◆ What to produce
Search the data below, and report every line in which "base" occurs.

**** Raw data ****

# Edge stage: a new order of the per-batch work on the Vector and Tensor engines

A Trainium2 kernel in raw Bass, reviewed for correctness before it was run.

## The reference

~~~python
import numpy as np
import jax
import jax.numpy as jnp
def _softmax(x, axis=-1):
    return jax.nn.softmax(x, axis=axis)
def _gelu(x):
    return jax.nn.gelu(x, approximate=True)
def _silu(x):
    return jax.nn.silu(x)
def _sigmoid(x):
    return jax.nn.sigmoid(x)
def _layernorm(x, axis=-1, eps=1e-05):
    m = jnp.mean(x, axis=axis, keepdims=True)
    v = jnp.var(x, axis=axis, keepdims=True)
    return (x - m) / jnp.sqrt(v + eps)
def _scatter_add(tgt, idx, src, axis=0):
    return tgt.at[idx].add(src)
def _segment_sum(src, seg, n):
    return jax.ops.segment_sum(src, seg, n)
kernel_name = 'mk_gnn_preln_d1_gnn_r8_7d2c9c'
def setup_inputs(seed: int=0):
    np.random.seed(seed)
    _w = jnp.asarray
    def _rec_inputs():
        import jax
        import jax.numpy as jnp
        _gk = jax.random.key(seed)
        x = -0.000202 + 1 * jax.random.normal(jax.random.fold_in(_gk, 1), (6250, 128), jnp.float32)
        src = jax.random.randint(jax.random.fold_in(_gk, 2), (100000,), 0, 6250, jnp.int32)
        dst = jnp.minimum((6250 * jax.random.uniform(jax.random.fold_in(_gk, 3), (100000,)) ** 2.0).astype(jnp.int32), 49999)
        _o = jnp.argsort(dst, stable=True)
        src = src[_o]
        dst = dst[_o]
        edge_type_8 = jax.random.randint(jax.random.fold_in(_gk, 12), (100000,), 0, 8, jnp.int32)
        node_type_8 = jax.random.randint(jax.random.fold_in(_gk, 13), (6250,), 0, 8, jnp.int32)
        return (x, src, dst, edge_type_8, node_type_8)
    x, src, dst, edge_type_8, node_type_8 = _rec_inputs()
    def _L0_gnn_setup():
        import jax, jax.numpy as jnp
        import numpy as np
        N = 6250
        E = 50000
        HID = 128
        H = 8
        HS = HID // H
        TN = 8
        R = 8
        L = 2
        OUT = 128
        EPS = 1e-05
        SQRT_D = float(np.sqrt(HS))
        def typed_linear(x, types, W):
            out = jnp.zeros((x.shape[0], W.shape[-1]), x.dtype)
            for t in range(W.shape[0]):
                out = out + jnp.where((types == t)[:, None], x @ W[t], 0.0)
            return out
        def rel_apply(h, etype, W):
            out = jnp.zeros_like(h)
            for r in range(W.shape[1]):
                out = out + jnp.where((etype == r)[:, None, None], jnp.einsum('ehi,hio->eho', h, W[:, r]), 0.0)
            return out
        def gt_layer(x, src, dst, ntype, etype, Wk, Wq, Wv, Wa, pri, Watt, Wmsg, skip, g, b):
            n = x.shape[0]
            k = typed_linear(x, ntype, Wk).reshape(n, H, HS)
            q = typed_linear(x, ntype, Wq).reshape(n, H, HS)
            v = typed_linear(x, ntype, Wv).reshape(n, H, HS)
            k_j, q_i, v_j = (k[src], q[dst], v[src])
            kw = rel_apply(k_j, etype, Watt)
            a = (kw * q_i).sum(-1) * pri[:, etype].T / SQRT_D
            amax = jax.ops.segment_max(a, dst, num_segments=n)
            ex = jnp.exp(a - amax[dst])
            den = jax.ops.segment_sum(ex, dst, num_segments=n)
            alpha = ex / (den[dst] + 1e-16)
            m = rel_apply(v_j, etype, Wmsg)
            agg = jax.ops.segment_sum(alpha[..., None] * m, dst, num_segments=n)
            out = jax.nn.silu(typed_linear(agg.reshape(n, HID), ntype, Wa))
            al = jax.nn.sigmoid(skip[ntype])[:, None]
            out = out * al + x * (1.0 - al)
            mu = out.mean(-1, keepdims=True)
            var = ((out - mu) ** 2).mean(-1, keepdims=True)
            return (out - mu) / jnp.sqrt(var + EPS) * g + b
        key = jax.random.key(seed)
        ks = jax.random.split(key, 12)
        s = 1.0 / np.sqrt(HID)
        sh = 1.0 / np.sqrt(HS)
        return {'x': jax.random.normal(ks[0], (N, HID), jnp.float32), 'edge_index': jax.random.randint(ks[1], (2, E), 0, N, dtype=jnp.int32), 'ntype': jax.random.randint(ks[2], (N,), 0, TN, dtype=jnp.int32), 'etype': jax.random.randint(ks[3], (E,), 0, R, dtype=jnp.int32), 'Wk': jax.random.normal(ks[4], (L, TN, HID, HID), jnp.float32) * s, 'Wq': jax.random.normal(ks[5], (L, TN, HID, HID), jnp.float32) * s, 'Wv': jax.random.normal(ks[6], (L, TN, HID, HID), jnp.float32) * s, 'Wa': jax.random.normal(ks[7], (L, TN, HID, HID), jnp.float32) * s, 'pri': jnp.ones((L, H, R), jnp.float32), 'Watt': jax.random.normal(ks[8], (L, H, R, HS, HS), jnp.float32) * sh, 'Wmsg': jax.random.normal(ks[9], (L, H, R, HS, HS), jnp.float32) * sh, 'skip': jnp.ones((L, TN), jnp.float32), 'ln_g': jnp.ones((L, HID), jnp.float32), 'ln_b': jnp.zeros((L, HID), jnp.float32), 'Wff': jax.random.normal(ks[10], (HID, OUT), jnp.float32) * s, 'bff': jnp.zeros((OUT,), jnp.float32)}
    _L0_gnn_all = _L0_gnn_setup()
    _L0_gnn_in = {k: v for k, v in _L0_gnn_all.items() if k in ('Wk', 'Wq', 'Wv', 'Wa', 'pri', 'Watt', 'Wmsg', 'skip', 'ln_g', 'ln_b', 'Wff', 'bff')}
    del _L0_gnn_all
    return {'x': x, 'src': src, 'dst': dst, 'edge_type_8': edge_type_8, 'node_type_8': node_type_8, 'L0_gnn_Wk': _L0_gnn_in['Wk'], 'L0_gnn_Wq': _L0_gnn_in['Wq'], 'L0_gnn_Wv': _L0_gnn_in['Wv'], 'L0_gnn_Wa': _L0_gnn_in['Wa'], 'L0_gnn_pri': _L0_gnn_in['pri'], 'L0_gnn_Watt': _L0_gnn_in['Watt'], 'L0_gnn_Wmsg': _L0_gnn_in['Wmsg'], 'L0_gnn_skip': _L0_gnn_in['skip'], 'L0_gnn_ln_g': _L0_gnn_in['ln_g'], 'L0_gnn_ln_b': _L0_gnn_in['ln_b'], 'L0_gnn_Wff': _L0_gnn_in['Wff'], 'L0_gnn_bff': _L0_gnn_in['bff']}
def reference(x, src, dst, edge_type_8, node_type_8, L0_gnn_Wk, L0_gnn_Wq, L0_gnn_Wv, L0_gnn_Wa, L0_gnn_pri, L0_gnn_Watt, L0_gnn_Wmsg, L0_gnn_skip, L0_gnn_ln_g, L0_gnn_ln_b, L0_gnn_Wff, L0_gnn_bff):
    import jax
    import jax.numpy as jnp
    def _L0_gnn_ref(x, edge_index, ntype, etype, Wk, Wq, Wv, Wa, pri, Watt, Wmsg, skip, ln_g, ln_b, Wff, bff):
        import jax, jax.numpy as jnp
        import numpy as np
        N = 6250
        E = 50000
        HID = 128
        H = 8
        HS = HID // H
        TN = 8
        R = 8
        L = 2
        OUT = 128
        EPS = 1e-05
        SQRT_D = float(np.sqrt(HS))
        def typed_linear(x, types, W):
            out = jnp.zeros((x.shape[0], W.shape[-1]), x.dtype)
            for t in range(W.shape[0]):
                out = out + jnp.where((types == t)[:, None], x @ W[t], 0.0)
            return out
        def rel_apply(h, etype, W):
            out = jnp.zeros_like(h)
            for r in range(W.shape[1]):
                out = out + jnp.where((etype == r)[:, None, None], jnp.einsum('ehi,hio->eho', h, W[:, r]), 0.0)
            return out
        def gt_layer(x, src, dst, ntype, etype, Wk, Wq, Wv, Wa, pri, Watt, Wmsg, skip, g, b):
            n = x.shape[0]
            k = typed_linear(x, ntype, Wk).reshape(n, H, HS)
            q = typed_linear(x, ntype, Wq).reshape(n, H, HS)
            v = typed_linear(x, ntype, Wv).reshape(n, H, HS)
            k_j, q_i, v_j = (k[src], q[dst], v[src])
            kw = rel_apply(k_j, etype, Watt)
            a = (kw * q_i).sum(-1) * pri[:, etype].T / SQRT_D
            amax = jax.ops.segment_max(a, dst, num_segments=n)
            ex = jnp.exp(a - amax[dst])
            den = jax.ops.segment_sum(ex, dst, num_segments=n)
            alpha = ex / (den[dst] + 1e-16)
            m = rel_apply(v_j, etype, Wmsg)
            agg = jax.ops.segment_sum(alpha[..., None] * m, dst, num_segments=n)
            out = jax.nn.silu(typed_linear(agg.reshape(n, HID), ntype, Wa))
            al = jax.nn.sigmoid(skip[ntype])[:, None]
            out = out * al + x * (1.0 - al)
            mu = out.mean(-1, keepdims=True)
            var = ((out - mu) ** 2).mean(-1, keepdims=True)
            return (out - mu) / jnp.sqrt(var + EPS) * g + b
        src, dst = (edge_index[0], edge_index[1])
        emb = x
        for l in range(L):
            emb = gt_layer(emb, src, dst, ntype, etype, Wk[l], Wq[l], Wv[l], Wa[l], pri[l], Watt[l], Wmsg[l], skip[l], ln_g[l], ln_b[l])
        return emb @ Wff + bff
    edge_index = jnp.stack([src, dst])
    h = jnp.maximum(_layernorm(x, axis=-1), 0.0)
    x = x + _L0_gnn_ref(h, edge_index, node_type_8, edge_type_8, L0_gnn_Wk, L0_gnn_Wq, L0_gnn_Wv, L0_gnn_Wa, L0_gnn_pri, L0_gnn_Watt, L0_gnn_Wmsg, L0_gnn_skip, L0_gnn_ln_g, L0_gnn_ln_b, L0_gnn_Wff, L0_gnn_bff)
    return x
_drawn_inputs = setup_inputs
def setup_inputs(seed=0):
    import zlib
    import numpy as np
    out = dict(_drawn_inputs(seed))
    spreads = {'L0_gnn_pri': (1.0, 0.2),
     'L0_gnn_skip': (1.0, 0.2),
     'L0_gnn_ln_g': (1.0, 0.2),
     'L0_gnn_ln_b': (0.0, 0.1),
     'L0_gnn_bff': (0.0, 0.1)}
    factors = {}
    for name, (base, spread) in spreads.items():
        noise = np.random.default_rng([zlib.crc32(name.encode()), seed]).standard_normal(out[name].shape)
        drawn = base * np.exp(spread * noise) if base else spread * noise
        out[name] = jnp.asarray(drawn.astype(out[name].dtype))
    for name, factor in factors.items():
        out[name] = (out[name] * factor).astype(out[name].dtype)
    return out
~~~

****

◆ Exercise result
    for name, (base, spread) in spreads.items():
        drawn = base * np.exp(spread * noise) if base else spread * noise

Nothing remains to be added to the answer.